Vamos a por la séptima

Palabra, que uno no quiere ser pájaro de mal agüero, pero me está pareciendo ver cosas que ya he visto antes. En seis ocasiones, de hecho. Sí, es verdad que todavía no estamos para echar las sirenas a berrear. También lo es que estamos vacunados casi todos y que en los últimos 26 meses se ha acumulado un conocimiento estratosférico sobre el bicho. Igualmente, se han cometido unos quintales de errores que deberían habernos servido para no reincidir. Sin embargo, por pura precaución y en evitación de desagradables fiascos para los días estivales que tenemos a la vuelta de la esquina, haríamos bien en no perder de vista los números. Insisto: todavía no alarmantes, pero quizá ya preocupantes: en las últimas semanas estamos por encima de la veintena de muertes. Poca broma.

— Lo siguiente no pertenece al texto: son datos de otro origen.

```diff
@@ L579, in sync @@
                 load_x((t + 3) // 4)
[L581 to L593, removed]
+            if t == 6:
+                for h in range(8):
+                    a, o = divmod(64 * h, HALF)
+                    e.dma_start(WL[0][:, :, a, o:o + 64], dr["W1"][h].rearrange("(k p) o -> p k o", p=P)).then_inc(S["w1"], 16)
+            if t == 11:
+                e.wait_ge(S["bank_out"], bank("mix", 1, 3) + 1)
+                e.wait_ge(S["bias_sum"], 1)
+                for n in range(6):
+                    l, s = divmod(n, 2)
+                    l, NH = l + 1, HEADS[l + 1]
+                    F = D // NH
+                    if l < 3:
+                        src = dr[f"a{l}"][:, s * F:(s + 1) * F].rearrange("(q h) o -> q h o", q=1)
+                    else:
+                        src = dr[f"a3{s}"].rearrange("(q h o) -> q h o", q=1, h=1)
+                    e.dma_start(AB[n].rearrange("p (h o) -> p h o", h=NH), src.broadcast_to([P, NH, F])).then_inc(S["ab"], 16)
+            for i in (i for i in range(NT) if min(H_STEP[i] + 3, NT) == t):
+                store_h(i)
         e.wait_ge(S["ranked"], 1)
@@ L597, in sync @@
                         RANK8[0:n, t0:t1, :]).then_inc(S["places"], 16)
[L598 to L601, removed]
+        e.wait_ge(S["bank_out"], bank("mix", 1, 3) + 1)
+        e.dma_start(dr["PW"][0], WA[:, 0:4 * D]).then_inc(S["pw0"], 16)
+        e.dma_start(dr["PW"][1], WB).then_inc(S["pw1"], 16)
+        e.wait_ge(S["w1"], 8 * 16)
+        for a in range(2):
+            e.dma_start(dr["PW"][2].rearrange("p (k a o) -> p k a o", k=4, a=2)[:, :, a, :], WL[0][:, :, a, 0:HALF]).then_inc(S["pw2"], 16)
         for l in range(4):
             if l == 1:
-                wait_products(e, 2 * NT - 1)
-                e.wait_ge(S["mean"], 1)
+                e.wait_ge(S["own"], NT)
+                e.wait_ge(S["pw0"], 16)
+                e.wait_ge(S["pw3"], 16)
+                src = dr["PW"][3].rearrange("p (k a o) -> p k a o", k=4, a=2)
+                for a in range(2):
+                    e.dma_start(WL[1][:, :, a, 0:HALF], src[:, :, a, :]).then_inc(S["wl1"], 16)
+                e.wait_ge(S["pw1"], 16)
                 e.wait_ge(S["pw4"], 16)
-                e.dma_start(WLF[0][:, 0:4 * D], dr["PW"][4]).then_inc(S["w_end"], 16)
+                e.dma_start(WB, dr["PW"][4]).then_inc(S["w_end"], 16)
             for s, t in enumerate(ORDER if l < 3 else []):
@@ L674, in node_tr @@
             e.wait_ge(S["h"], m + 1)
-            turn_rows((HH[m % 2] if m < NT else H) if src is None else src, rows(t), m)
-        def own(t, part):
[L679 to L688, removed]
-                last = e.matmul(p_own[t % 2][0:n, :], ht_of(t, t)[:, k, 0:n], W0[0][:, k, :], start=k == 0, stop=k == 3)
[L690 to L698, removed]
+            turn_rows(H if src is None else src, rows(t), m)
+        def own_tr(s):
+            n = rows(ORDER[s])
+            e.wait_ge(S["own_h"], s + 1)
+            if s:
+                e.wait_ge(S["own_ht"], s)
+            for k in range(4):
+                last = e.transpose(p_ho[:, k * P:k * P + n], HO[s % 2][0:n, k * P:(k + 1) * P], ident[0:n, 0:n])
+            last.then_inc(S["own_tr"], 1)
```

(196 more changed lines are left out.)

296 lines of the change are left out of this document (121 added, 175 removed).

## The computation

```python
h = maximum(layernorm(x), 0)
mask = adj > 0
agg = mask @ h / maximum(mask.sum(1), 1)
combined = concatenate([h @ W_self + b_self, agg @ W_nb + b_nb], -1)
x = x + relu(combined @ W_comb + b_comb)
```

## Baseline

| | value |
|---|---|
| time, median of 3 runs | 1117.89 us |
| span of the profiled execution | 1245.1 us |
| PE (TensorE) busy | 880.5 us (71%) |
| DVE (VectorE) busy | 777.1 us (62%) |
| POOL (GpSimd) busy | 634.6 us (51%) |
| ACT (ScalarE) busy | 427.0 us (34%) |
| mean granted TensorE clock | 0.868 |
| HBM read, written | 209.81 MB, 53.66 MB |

Y no. Nadie vea estas líneas como un asomo de crítica a las medidas de relajación de restricciones que nos han devuelto una vida bastante parecida a la que teníamos antes de febrero del infausto 2020. Aunque haya quien tenga la tentación de venir con el yoyaloadvertí, a fecha de hoy hay más motivos para pensar que fueron decisiones correctas que para defender lo contrario. Sin negar que todavía podemos llevarnos una sorpresa porque también hemos aprendido que hay factores impredecibles, podemos estar razonablemente satisfechos. Con algún tropezón, vamos haciendo realidad en anhelo de convivir con el virus. Desde luego, como estamos comprobando incluso en personas de renombre y/o a nuestro alrededor, seguirá habiendo contagios. Una férrea vigilancia y la flexibilidad para actuar en caso necesario será la clave para superar esta nueva ola.

El primer día (casi) sin mascarilla

La de ayer fue la jornada perfecta para dedicarse a la investigación social parda. A pesar de la lluvia inclemente y de que no ando escaso de tareas, dediqué un rato a constatar a golpe de vista cómo se comportaba el personal en el día del casi adiós a las mascarillas. Fue un ejercicio sin el menor valor científico, por descontado, pero de lo más entretenido. Les cuento.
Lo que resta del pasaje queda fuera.